GIVEN DATA>
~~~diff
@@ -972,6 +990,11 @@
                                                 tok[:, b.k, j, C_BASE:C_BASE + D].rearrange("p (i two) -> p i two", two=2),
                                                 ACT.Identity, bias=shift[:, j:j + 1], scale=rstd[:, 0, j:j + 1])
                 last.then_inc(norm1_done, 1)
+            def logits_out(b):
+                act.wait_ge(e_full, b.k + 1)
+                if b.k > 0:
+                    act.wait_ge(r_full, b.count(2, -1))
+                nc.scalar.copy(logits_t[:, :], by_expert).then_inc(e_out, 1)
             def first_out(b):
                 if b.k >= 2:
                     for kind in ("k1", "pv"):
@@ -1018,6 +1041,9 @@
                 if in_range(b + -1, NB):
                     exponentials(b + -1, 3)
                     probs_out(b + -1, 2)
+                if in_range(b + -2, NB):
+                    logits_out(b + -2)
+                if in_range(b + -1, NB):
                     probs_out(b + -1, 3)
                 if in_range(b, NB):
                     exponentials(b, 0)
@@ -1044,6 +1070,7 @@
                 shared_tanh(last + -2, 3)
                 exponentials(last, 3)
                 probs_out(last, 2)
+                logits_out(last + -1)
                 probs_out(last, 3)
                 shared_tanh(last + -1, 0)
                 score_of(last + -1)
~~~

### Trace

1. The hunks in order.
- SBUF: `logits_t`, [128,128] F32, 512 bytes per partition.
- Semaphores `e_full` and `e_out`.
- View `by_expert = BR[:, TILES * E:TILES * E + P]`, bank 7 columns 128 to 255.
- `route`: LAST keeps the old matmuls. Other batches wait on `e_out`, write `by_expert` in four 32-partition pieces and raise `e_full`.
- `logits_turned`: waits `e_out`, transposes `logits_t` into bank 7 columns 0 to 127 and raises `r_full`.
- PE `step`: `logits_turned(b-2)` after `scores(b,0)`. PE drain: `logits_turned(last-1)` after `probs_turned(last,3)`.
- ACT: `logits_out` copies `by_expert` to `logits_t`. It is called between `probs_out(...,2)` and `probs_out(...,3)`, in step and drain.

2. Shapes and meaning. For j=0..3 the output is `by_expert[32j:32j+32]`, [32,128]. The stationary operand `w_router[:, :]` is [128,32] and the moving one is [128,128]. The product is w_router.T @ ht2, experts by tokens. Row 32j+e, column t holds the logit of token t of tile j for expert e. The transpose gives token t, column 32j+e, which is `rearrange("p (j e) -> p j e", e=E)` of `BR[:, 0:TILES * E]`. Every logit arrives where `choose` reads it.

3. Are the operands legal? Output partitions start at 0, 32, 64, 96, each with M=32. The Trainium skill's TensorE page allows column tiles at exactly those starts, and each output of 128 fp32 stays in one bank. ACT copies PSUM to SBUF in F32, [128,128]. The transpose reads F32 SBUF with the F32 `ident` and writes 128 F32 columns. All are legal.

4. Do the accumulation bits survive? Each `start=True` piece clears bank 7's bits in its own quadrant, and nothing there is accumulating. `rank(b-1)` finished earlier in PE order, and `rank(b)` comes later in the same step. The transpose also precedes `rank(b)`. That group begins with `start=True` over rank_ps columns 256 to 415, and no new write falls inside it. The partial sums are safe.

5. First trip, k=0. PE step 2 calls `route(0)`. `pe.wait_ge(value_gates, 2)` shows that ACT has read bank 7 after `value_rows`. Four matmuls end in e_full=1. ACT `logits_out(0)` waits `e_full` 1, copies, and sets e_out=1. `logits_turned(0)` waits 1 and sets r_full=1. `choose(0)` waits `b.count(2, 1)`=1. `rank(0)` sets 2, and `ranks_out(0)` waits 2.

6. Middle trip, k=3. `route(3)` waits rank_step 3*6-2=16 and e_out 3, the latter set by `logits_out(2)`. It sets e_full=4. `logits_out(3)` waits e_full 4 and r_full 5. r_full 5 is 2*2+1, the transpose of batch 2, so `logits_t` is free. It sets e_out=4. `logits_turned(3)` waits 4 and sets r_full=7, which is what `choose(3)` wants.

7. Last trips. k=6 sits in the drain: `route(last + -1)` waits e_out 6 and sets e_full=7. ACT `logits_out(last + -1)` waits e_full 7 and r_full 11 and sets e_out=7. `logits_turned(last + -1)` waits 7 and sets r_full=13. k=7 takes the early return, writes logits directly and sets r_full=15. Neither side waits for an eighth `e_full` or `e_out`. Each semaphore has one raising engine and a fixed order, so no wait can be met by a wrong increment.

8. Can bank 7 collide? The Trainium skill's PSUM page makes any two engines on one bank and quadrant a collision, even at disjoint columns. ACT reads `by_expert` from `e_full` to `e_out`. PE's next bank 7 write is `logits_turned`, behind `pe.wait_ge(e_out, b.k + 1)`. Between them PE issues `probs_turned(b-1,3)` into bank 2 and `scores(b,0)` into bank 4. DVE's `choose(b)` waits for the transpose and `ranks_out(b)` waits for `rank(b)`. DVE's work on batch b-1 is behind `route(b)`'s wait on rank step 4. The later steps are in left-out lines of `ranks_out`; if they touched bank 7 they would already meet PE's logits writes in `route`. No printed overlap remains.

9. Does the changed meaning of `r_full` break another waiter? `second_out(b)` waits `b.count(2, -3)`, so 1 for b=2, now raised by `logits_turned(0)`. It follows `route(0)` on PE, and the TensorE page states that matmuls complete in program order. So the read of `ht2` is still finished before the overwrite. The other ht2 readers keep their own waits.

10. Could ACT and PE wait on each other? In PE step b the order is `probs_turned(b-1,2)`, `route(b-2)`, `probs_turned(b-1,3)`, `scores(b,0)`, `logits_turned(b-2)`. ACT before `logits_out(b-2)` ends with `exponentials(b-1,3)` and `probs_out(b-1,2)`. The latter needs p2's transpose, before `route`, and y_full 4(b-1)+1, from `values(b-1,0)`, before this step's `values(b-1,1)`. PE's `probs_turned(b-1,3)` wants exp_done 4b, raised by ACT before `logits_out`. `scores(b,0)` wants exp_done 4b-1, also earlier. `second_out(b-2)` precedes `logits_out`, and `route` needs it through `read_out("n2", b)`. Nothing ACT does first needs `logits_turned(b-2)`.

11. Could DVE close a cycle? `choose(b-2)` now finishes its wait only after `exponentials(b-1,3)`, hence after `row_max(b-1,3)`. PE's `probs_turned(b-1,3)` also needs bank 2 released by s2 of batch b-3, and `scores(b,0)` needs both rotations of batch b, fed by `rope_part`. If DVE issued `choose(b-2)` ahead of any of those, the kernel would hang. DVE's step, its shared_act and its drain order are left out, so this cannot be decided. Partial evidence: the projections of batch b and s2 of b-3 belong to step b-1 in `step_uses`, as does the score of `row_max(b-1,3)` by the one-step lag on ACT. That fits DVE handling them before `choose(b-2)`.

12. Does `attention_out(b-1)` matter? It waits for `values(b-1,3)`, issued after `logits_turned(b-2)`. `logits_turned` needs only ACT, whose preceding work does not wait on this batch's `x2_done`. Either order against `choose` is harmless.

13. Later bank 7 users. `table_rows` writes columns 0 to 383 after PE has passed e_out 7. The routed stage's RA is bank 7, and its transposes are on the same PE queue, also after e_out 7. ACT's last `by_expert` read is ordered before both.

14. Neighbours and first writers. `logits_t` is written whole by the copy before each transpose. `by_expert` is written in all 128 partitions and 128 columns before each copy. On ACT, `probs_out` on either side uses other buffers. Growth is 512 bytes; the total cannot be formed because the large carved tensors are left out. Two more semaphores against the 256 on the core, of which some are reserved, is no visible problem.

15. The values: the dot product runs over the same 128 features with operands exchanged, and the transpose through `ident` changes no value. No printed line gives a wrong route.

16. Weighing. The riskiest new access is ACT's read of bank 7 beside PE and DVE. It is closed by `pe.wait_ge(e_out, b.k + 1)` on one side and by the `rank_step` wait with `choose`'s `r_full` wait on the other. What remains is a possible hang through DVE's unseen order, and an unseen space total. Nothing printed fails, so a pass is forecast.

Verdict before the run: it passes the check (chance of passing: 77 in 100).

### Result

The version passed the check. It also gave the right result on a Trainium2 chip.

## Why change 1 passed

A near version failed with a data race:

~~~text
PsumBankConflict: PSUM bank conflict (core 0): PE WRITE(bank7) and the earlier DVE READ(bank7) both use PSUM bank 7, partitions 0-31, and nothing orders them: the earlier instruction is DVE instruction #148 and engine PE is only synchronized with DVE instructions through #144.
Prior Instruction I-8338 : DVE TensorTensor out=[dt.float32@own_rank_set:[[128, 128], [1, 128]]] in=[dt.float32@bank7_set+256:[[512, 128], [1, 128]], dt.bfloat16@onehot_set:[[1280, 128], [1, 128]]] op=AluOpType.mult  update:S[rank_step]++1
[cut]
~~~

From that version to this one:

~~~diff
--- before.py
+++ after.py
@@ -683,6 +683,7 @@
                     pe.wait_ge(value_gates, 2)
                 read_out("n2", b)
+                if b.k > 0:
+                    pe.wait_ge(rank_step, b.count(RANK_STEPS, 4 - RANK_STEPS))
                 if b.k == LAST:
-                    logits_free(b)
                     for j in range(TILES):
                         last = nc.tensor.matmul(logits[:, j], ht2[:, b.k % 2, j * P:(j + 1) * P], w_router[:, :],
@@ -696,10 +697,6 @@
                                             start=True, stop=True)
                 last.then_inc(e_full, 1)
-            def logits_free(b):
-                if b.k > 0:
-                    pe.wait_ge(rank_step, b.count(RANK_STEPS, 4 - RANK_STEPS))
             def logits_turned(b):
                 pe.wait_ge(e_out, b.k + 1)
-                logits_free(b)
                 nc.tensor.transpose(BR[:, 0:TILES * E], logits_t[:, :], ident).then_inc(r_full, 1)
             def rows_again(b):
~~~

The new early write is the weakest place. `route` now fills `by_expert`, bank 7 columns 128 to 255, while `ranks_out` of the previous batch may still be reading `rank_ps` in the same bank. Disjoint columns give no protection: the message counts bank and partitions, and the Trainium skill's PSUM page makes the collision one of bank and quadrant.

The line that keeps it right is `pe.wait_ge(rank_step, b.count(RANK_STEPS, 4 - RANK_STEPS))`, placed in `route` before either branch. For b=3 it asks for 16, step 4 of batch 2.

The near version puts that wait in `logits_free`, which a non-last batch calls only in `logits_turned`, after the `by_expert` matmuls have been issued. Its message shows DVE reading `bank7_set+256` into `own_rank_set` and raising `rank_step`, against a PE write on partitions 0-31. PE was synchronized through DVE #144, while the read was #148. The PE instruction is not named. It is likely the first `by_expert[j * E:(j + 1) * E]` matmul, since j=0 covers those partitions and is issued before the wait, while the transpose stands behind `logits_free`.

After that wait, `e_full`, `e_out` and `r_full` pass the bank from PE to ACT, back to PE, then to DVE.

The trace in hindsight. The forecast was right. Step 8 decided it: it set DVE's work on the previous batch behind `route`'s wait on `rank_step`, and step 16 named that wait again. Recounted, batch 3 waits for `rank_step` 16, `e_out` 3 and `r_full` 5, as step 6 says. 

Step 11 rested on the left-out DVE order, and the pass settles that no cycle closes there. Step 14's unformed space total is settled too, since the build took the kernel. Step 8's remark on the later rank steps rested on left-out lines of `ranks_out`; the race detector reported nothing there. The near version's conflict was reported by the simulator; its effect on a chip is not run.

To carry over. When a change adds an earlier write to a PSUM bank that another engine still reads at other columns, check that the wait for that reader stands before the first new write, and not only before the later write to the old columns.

AIM OF THE EXERCISE>
State how many lines above include the word "sets", and nothing more.

YOUR SOLUTION>
3